He just kept walking, cursing when he startled three fucking deer and they took off across the snow.
Will looked up. There was a light in the window. Fletcher’s house.
The house was a good distance away from where he was now. But there were people silhouetted in that window.
He darted behind a tree, and stayed there. Had they seen him?
He didn’t want to have to deal with a trespassing charge or something like that.
Everyone in town was so on edge lately, since all the OPJ supply chain was getting so screwed up and everything.
Cops screwing with him now would mess everything up. He had a general idea where that missing shipment was. He just needed his truck, and time, to get it to it. The road was probably still iced over. His old truck wouldn’t get up there to it right now. Or until the snow melted a little and it wasn’t so damned wet out, either.
Will was planning. He was going to take that OPJ and move it right down the line. He’d get enough. He’d buy a ranch of his own nearby, and he’d rub it in his dad and Abby’s faces. He’d let Abby live with him if she wanted, though. If she cooked and cleaned for him. His dad’s friends wouldn’t paw at her like that any longer. Those assholes had been doing that for as long as Will could remember—it always made Abby uncomfortable, but their dad never stopped it. It just pissed Will off.
For now, though, he stayed right there behind the pine tree and watched.
He knew who they were in that window. He just did.
Dylan.
And that son-of-a-bitch Fletcher.
And they were holding each other. Probably screwed each other already tonight. Maybe even right there in the window.
It disgusted him. She could do so much better.
What was so special about Fletcher Tyler anyway?
41
The snow was melting off.Fletcher was outside, playing Science Cowboy with some of his equally delicious cousins. He had a real nerd side too. And Dylan was fascinated by what Travis Deane had shown them would be implemented on Fletcher’s ranch over the next three years.
And drones. The drones would be there any day, coming by special courier. She couldn’t wait. Fletcher was going to use the drones to monitor Fletcher’s herd and the crops he’d planted for feed. He only had about a thousand acres, he’d told her, and it wasn’t the most profitable land, but it stretched up behind the house and all the way up the side of the mountain. He had herds in various places, and he was going to put different sensors in different places. Well, Travis’s company was going to come install them. Fletcher was going to use the drone system to monitor them—the fields that had patches of forest between them.
He was like a tweenage boy with video games.
She wasn’t much better.
Travis Deane had let them both take turns operating the four different sized drones. It had been a lot of fun.

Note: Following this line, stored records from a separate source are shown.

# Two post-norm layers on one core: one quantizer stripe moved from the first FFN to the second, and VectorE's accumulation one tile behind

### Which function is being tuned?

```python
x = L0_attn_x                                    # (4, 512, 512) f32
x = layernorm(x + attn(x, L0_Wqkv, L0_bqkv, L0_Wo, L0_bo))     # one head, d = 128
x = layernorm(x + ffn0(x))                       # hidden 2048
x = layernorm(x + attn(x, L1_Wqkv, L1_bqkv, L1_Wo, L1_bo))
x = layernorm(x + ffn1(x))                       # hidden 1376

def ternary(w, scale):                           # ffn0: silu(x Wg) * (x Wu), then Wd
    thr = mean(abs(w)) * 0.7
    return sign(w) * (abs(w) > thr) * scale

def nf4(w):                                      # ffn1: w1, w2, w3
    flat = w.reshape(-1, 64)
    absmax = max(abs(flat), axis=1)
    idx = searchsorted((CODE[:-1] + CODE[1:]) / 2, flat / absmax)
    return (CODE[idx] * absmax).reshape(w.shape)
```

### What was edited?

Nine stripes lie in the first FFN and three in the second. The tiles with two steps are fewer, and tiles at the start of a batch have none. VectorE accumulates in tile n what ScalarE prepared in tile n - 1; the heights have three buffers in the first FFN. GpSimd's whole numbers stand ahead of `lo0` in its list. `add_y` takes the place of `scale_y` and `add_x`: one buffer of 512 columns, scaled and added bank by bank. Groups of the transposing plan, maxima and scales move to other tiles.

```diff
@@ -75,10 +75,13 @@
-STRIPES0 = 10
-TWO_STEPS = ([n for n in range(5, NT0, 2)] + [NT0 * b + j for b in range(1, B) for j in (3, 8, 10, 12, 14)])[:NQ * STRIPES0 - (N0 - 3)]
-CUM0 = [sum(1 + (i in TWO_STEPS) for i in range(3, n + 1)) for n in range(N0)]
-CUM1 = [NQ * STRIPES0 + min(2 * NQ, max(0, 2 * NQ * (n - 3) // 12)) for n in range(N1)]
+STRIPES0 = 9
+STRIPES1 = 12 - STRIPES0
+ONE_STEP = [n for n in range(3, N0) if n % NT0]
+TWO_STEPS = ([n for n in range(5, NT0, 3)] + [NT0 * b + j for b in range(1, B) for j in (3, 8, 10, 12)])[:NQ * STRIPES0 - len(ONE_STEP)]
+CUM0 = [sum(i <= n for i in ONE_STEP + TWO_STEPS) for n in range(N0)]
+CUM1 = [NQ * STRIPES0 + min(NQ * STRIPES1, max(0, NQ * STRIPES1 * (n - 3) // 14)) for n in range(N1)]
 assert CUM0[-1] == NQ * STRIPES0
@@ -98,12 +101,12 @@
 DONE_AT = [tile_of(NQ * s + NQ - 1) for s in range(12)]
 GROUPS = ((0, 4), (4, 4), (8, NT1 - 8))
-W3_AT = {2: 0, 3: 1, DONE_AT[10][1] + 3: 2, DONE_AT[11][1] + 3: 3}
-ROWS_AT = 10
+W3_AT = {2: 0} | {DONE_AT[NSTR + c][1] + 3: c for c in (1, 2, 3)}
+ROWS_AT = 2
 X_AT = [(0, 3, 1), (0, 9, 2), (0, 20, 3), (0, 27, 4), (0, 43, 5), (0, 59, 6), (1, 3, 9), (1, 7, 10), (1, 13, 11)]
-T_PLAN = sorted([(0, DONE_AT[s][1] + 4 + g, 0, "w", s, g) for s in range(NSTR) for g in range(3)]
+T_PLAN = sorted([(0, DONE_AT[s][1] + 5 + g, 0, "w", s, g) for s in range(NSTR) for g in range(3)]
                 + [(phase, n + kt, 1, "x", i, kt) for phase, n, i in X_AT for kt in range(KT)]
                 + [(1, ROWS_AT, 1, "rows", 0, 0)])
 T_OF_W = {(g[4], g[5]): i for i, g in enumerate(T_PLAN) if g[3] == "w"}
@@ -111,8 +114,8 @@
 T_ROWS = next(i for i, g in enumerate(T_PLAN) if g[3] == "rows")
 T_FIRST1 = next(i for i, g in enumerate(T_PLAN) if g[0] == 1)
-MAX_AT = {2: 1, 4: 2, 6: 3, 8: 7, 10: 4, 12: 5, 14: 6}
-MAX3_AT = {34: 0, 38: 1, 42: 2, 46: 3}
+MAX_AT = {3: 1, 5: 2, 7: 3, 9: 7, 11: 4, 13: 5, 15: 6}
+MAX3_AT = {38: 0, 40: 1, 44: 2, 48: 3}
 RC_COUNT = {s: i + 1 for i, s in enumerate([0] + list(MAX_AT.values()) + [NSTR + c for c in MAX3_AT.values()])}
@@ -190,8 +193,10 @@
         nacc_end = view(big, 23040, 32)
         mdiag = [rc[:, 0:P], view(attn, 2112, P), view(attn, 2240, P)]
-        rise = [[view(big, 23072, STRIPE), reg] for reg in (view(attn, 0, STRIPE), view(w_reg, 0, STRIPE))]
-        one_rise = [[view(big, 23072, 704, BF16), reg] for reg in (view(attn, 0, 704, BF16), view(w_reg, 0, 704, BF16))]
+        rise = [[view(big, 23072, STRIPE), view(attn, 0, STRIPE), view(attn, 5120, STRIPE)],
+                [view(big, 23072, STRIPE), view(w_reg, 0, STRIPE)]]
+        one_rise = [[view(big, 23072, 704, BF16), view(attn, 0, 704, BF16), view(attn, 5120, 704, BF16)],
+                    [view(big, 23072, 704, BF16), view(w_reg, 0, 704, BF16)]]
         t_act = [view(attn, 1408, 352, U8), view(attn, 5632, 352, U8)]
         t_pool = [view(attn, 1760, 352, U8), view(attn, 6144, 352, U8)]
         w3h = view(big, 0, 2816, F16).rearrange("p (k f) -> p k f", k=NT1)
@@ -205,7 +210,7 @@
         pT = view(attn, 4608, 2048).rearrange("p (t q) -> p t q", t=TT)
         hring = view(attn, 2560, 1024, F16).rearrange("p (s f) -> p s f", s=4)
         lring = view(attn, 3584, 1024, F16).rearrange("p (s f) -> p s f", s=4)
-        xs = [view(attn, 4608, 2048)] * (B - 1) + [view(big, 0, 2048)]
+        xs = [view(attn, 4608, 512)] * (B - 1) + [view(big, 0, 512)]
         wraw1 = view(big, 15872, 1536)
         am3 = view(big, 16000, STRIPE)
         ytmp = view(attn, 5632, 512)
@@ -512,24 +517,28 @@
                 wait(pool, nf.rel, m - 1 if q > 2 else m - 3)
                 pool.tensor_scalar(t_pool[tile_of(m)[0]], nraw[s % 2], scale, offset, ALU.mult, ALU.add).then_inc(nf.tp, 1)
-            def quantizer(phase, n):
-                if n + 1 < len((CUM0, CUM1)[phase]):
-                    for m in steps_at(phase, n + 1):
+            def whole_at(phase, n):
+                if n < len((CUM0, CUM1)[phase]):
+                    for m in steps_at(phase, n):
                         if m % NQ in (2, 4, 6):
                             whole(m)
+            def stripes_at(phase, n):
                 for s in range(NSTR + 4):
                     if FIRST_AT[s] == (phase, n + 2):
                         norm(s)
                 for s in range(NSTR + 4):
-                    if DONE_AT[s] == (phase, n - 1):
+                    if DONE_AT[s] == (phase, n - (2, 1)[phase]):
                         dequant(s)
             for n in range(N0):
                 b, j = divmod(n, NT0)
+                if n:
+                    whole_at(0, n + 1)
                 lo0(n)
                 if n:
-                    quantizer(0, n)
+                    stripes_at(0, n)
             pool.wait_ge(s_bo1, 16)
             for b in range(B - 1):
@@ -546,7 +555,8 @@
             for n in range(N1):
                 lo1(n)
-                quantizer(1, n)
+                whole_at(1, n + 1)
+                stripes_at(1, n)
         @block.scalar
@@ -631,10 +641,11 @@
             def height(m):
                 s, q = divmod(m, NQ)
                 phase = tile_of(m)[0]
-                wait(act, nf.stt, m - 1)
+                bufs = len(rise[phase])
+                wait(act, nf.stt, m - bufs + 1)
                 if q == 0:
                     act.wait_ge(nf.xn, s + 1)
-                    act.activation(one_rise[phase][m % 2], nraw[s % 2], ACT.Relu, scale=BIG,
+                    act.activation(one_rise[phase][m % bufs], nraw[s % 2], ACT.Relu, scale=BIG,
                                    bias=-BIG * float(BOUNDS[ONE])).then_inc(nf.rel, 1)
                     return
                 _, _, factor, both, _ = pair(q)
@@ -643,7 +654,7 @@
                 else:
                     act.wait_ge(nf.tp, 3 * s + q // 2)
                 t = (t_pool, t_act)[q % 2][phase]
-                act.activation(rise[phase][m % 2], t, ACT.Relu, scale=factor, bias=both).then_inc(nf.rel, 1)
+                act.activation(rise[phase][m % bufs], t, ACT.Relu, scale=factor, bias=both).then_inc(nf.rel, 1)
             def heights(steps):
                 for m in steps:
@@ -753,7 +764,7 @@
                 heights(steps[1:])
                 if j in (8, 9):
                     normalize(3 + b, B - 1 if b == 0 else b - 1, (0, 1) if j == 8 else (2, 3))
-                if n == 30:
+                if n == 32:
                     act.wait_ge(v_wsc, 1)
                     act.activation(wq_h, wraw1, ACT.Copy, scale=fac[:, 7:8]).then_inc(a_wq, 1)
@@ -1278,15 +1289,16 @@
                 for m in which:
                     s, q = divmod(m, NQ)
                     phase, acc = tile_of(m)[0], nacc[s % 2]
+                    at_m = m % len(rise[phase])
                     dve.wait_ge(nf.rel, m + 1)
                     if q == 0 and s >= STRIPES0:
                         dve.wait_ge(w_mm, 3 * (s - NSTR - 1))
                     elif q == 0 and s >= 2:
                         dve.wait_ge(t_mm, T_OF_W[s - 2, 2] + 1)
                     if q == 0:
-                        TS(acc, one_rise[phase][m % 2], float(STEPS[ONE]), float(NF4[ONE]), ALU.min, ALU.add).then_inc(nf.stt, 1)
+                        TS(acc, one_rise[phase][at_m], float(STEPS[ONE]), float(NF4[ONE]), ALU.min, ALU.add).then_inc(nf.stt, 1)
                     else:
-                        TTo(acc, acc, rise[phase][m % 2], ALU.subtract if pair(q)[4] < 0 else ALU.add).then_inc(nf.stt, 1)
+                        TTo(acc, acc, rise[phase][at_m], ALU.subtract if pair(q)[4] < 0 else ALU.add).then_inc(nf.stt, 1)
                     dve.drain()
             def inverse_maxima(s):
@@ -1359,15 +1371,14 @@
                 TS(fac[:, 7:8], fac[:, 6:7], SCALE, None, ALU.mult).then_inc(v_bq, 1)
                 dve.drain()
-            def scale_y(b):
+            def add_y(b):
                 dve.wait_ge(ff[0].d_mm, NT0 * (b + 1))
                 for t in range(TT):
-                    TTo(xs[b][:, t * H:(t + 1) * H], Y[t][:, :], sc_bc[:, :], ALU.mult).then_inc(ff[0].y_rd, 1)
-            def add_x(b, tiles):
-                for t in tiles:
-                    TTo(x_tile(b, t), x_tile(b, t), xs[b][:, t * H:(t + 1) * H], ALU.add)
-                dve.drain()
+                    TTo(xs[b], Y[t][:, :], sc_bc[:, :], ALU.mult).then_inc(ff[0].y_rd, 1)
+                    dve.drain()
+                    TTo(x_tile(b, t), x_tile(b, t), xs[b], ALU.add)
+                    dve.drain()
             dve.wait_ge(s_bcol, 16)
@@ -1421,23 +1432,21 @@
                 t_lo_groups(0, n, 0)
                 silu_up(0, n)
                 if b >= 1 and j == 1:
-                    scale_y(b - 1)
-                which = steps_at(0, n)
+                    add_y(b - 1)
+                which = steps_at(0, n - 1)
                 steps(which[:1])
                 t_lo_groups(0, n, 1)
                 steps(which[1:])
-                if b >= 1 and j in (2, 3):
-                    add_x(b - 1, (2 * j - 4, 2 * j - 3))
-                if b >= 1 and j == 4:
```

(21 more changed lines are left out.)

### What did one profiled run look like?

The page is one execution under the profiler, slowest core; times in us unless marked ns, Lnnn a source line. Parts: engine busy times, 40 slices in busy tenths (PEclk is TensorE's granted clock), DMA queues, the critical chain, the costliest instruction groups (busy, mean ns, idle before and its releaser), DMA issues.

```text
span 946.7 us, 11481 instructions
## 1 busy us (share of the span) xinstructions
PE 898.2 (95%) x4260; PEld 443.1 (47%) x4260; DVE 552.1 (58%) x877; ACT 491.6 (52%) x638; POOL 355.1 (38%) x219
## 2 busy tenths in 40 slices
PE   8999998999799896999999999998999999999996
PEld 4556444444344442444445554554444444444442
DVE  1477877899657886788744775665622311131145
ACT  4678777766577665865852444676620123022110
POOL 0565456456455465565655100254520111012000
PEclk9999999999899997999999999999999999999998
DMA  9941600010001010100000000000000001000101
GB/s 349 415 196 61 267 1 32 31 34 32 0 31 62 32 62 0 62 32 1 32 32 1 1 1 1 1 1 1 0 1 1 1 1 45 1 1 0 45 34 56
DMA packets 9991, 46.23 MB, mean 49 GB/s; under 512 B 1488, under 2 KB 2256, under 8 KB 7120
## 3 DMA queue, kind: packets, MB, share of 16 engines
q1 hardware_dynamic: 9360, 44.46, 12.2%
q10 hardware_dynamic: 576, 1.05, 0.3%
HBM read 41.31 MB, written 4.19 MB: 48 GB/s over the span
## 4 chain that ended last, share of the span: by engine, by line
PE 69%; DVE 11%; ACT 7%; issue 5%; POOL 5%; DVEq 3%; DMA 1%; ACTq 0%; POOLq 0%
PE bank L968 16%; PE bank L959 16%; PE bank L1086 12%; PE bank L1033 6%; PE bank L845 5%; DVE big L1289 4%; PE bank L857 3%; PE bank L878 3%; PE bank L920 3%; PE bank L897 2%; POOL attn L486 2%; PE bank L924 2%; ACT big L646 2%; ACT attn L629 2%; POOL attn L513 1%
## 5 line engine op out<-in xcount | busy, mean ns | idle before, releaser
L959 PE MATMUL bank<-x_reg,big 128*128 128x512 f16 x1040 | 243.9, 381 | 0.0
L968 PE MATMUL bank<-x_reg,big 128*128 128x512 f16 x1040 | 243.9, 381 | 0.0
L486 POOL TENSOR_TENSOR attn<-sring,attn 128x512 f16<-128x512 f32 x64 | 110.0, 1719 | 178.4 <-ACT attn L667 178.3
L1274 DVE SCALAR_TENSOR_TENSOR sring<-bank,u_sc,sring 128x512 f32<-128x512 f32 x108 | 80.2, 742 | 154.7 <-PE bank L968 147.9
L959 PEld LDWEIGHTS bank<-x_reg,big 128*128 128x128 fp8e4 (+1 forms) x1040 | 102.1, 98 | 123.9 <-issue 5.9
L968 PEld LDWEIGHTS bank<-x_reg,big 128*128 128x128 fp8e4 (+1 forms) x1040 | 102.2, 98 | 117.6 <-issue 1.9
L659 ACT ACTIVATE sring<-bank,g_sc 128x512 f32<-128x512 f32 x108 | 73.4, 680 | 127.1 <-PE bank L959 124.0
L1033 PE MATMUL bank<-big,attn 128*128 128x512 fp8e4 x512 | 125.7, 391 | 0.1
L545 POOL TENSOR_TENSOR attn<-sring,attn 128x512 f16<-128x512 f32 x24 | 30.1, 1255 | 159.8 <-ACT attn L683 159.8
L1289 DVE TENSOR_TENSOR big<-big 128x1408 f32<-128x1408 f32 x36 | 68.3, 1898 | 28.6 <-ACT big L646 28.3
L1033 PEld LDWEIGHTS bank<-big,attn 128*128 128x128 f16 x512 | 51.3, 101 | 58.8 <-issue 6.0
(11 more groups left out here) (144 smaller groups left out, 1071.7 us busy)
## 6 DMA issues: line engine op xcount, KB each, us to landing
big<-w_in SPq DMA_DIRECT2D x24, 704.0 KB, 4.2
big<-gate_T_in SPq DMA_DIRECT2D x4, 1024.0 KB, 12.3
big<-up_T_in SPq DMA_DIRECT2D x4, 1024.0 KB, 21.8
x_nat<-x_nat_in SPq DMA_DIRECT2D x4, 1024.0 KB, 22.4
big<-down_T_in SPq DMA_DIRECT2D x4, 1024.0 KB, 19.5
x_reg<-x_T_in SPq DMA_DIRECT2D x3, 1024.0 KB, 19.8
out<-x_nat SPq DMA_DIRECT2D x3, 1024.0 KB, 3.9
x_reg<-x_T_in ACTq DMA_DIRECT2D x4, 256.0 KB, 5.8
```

Dylan had discussed the science behind it with Travis. It thrilled her that Fletcher was getting to be involved. The system wouldn’t even hit the market for another two to four years. They were using small ranches around the country to test how it worked in different environments first. Fletcher wouldn’t become super-rich like Gil was—Gil had inherited Vince Preston’s much larger estate, something that had been built over generations—but Fletcher would make his own impact on the ranching world.
It would grow. For his Fletcherlings and grand-Fletcherlings someday.
And she thought that was what mattered to him most. Leaving something worthwhile behind. For the ones who came after.
He had told her about how the technology was projected to increase return on investment by up to twenty percent. But more importantly, it would allow for more sustainable food production. And the other stuff he and Travis were talking about partnering on, like microorganisms to help with soil health and even eliminate cow emissions. He was helping bring ranching into the future—and would make considerable profit, since he had invested heavily of his own funds.
She felt very proud of that man. He hadn’t told her, but she knew he had been feeling a little bit left out with his brothers and sister. Their lives were moving forward, they were working on what was important to them. Now he was making an impact.
Travis Deane had already nicknamed three of the four drones he was going to have Fletcher use the “Tyler Drones.” She’d gotten a kick out of that.
Fletcher had ordered a stack of tech and ranching magazines. Her seed order was mixed in with those. It was a bit late for starting seedlings, but she was going to try. Fletcher said it was a bit cooler and wetter than it usually was this time of year—she was hoping that would make slightly later seedlings work well. She had some, but she had found more heirlooms that she wanted to try, after speaking with Travis’s agronomists about what she was looking for exactly.
Dylan was most fascinated by the way field management and crop management and soil monitoring could be accomplished with the drones. She was doing more research in that area while Fletcher was focusing on herd management.
She was humming as she flipped through the magazines. The last few days—with Fletcher—had been completely amazing. She wasn’t letting herself think of anything beyond each day, not when it came tohim.But being with him was nothing like what being with her ex Brody had been like before. It just wasn’t.